Our sister circuits have split on the issue of whether the mere possession of
firearms in a state where individuals may legally carry them provides reasonable
suspicion for a stop. Compare Northrup v. City of Toledo Police Dep’t, 785 F.3d 1128,
1131 (6th Cir. 2015) (where pedestrian was visibly carrying a firearm on his hip, no
reasonable suspicion that the pedestrian was engaged in criminal activity because “Ohio
23 law permits the open carry of firearms . . . and thus permitted [the pedestrian] to do
exactly what he was doing.”), and United States v. Lewis, 672 F.3d 232, 240 (3d Cir.
2012) (Where “[i]t is lawful for certain individuals in the Virgin Islands to carry a firearm
provided that a license is obtained,” and “[a]bsent any information about the criminality
of the firearms, the mere possession of the firearms could not provide [the officer] with
reasonable suspicion to stop the vehicle.”), with United States v. Lewis, 674 F.3d 1298,
1304 (11th Cir. 2012) (“Based on McRae’s admission that he was carrying a handgun in
his waistband, the officers had reasonable suspicion to believe that McRae was
committing a crime under Florida law -- carrying a concealed weapon. Under Florida
law, ‘[a] person who carries a concealed firearm on or about his person commits a felony
of the third degree.’ Fla. Stat. § 790.01(2). Notably, the possession of a valid permit for a
concealed weapon is not related to the elements of the crime, but rather is an affirmative
defense.” (footnotes omitted)).
We have explained, “Being a felon in possession of a firearm is not the default
status.” United States v. Nathaniel Black, 707 F.3d 531, 540 (4th Cir. 2013). And in a
state where individuals can openly carry firearms, “the exercise of this right, without
more, cannot justify an investigatory detention. Permitting such a justification would
eviscerate Fourth Amendment protections for lawfully armed individuals in those states.”

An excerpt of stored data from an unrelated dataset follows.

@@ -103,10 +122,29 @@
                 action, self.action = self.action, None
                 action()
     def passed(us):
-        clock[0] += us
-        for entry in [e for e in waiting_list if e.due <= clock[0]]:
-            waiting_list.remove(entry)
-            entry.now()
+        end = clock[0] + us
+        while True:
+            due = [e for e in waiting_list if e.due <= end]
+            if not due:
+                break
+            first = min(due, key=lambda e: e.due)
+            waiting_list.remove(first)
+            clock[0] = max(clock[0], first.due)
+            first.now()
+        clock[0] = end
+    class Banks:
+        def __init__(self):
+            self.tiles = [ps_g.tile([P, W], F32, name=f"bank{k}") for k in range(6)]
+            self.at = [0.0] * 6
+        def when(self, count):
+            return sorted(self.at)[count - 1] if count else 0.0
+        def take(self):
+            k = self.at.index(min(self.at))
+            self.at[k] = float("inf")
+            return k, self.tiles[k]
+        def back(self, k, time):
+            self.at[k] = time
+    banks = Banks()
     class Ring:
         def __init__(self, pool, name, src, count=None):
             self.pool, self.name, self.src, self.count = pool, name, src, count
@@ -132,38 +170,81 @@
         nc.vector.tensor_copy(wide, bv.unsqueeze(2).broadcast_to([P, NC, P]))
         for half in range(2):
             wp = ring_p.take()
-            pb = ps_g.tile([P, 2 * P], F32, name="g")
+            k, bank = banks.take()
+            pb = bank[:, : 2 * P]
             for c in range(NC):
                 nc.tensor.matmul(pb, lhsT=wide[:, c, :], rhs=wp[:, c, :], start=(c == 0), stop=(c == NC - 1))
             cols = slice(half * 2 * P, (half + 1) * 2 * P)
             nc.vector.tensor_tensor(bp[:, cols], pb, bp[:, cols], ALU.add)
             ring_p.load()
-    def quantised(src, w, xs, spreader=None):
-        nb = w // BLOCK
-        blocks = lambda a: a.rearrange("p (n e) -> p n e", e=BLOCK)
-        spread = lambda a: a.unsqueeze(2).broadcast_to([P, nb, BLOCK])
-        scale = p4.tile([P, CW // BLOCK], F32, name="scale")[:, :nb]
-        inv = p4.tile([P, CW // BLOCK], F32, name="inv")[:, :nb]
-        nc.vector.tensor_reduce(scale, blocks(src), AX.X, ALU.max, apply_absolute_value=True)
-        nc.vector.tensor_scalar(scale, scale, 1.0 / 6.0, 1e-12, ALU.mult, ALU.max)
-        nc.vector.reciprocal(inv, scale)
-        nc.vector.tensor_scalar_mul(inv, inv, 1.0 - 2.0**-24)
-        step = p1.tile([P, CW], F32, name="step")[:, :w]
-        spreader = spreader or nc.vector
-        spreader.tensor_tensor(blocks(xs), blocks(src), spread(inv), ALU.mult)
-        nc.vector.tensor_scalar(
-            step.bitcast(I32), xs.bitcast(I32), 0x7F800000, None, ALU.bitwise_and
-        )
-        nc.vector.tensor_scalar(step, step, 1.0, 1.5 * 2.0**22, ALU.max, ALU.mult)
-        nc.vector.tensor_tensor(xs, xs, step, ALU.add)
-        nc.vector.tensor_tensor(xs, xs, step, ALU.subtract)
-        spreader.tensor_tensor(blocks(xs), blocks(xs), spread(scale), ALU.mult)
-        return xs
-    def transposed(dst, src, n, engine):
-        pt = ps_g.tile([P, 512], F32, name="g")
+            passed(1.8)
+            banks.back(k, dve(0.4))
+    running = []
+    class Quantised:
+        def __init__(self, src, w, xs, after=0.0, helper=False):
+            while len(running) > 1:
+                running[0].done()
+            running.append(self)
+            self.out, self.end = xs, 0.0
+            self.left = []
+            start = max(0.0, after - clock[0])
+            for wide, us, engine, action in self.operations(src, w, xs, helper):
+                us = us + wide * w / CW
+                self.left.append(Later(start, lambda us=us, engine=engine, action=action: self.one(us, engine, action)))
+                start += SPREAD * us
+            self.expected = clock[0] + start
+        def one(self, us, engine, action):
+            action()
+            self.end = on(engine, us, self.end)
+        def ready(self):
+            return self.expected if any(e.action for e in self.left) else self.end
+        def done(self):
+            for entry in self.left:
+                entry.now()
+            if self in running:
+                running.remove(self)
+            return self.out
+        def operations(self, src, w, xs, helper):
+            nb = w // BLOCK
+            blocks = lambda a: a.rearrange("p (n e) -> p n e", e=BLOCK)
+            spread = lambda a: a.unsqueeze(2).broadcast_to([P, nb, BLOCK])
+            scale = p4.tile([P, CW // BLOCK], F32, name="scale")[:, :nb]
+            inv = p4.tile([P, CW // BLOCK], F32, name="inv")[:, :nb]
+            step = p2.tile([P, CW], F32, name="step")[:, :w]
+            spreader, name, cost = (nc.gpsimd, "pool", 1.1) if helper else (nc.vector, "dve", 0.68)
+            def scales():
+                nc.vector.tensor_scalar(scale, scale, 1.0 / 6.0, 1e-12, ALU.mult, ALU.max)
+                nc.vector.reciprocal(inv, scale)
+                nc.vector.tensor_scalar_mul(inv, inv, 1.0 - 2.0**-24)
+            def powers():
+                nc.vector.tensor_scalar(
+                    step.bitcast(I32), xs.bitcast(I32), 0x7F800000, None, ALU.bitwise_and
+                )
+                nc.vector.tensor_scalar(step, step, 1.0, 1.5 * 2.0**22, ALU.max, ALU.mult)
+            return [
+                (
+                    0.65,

Id. Thus, there is a decent argument to be made that the nature of the statute -- that is,
whether the ability to carry a firearm is a blanket grant, or whether (like here) there is a
blanket prohibition with exceptions -- should not dictate whether reasonable suspicion to
24 conduct a Terry stop should or should not be present. Unfortunately, that argument was
not made here.
II.
Because Kingsborough ultimately agreed with the Government’s asserted rationale
for a reasonable, articulable suspicion, albeit three years after the fact, I am compelled to
concur in the judgment on the suppression issue. Had Kingsborough challenged on
appeal any of the Government’s ever shifting views of the purported criminal activity that
provided a basis for the stop, my position would most assuredly be different.